During the long spell of Ringach's harassment and the run-up to the firebombing, UCLA was mostly silent, just when the faculty might have expected some high-level encouragement and protection. The UCLA News Office had labeled the firebombing as terrorism and said: “UCLA condemns that.” Fine as far as it went, but a firm statement from the top was needed, and one was finally forthcoming on 27 August, weeks after these troubling incidents. It came from Acting Chancellor Norman Abrams, who condemns the harassers as terrorists (thereby choosing exactly the right word), promises more security to protect the faculty members who do animal research, and doubles the $30,000 FBI reward for apprehension of the firebomber. That will help, but more remains to be done. It turns out that the folks who are promoting the harassment of faculty have had inside help and participation from students. Yet appeals by researchers for disciplinary action have gone unanswered, even though harassment is a listed violation under the UCLA Student Code.

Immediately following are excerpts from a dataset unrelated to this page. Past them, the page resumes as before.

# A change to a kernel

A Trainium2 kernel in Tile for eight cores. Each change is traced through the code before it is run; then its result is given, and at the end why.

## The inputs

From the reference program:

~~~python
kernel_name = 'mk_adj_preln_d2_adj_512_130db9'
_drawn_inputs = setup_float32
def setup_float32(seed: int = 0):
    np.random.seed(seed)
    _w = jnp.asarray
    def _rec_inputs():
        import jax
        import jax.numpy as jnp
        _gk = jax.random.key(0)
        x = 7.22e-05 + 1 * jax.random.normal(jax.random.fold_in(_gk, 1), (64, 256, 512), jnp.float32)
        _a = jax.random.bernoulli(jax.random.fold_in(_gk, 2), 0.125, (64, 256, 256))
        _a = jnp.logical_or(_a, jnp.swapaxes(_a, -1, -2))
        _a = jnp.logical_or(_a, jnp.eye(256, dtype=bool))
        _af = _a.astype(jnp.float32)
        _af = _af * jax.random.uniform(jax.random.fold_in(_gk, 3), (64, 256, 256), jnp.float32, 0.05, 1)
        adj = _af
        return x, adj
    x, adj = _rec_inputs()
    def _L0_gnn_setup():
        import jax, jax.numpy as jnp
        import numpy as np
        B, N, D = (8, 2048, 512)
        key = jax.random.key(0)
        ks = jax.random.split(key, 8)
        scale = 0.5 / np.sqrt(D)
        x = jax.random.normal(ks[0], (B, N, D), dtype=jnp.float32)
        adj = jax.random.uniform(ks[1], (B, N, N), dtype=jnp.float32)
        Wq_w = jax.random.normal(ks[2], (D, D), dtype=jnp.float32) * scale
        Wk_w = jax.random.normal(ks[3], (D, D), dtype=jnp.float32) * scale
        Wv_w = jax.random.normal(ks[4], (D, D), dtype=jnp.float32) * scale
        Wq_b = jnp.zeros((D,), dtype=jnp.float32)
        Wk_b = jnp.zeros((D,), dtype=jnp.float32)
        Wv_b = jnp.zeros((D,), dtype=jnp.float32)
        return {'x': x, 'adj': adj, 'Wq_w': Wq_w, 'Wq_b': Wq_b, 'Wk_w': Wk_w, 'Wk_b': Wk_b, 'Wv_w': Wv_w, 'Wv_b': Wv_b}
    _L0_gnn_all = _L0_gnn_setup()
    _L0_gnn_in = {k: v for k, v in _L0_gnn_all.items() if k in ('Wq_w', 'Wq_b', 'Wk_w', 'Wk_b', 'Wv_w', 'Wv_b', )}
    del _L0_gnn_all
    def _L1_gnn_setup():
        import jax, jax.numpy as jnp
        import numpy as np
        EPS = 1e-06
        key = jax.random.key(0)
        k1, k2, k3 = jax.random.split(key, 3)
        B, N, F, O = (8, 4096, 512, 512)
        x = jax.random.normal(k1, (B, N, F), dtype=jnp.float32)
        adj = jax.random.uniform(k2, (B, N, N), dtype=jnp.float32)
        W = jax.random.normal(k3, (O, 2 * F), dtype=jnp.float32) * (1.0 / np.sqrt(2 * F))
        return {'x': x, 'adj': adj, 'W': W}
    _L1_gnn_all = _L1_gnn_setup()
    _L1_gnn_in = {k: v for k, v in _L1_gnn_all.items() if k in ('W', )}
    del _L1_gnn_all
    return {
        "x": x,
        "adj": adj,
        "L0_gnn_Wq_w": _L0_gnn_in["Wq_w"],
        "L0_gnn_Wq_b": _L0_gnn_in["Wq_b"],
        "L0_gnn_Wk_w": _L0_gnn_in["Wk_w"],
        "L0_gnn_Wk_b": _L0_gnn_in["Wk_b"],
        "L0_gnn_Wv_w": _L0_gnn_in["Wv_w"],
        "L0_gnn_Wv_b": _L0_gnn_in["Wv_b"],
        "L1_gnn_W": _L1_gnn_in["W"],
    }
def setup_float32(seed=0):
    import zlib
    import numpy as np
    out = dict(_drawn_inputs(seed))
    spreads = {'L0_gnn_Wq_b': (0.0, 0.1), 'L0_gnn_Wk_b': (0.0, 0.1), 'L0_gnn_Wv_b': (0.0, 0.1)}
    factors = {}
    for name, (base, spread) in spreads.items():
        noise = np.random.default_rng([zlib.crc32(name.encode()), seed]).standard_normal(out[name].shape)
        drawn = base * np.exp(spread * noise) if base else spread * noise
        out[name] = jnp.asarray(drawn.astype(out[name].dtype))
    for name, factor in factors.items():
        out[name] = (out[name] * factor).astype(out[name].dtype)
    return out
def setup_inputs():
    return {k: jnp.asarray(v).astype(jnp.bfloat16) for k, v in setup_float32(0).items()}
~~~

Meanwhile, there's more on tap. The ALF has announced its own reward: $10,000 for anyone who supplies information that “leads to the end of an animal experiment or the arrest and final conviction of any vivisector at UCLA.” It's good that the university is now moving on the problem. But the terrorists, equipped with a kind of moral certainty that cannot distinguish righteous from right, are likely to continue this campaign unless the law of the land makes it clearly illegal and punishable. Fortunately, there is an opportunity for effective congressional action in this area. H.R. 4239 (the Senate companion is S. 1926) has already been heard by the House Judiciary Committee. Entitled the Animal Enterprise Terrorism Act, it would prohibit threats against researchers and their families and establish penalties for economic damage or for placing a researcher in reasonable fear of death or bodily injury. It also specifically prohibits “tertiary” targeting: actions against those who have a relationship or transactions with animal enterprises, including researchers. The House Judiciary Committee should get this bill out for a vote as soon as possible, before somebody gets killed.